The oldest known jellyfish

Author: Ramón Muñoz-Chápuli has been Professor of Animal Biology in the University of Málaga until his retirement. He has investigated for forty years in the fields of developmental biology and animal evolution.

Cnidarians (corals, hydrozoans and jellyfish) are fascinating animals. Despite their primitive organization, lacking a brain or muscles, they are efficient predators of much more complex animals than themselves. Toxic cells called cnidocytes paralyse their prey and can cause injuries if we come into contact with them. These cells are so effective that other animals retain them after consuming cnidarians and use them for their own defence 1.

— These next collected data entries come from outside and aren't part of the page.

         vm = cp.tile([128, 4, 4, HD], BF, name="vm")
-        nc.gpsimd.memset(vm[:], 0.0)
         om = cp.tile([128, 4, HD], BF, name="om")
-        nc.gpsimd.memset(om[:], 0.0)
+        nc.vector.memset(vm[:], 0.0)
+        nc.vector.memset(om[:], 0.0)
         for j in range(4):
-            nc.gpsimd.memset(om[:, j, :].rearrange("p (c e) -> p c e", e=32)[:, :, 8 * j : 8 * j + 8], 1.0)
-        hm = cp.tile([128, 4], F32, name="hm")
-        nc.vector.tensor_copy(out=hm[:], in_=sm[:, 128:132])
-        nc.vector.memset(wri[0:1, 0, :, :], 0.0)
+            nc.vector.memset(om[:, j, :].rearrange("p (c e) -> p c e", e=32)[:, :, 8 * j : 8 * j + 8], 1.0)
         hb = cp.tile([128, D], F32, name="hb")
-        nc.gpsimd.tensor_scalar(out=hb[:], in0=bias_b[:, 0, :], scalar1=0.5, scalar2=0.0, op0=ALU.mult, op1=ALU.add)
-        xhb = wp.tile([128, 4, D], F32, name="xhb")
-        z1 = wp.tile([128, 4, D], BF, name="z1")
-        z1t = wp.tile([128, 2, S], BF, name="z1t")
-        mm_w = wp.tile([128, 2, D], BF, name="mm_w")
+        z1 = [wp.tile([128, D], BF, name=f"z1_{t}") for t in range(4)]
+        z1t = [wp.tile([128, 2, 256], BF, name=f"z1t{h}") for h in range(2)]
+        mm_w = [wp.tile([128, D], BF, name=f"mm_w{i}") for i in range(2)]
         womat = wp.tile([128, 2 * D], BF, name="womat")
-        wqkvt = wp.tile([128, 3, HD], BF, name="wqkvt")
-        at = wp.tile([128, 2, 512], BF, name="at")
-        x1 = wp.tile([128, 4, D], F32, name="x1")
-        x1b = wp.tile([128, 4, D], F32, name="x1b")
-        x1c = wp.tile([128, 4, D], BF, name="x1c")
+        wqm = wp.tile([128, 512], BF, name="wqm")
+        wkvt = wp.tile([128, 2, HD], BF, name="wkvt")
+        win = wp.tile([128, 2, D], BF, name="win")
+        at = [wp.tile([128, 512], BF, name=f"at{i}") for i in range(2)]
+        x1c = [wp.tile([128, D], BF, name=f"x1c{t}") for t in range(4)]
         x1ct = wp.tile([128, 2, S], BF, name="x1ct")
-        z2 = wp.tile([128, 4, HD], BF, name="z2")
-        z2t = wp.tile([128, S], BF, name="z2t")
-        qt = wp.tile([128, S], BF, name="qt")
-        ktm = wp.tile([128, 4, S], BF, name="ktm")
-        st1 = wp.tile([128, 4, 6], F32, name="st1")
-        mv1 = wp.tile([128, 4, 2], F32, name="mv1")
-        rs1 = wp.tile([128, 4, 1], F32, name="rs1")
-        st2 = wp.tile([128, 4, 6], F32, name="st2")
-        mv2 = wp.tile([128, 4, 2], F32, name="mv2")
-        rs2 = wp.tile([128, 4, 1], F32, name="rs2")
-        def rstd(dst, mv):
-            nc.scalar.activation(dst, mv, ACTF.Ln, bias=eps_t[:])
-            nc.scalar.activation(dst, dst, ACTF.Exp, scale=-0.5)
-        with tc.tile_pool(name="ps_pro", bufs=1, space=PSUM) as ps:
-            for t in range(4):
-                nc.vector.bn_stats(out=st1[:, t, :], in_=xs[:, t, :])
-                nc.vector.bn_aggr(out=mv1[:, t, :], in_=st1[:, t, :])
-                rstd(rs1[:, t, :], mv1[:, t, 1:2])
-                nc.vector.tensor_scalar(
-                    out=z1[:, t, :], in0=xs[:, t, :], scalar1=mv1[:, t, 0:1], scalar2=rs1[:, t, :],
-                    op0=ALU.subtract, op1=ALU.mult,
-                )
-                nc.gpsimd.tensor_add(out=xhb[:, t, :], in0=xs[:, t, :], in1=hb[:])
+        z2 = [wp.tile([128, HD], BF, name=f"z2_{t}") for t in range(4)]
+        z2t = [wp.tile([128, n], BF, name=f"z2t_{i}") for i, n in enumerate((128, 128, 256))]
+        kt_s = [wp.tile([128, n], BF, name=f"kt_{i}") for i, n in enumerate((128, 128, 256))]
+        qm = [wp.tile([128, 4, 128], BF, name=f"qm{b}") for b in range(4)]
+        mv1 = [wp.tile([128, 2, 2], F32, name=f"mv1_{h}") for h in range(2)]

Much less known but equally astonishing is the life cycle of many cnidarians, known as alternation of generations. This means that within the same species, there can be two types of individuals: the polyps, attached to a substrate, and the free-swimming jellyfish. Except in the case of corals (Anthozoans), asexual polyps give rise to jellyfish through transverse fission of their bodies. The jellyfish, which have gonads, reproduce sexually, giving rise to new polyps (Figure 1). Throughout evolution, one of these two types has predominated in different groups of cnidarians. For example, the typical jellyfish found on our beaches (Medusozoans) go through greatly reduced, microscopic polyp phases, whereas Anthozoans completely lack a jellyfish phase and reproduce both sexually and asexually.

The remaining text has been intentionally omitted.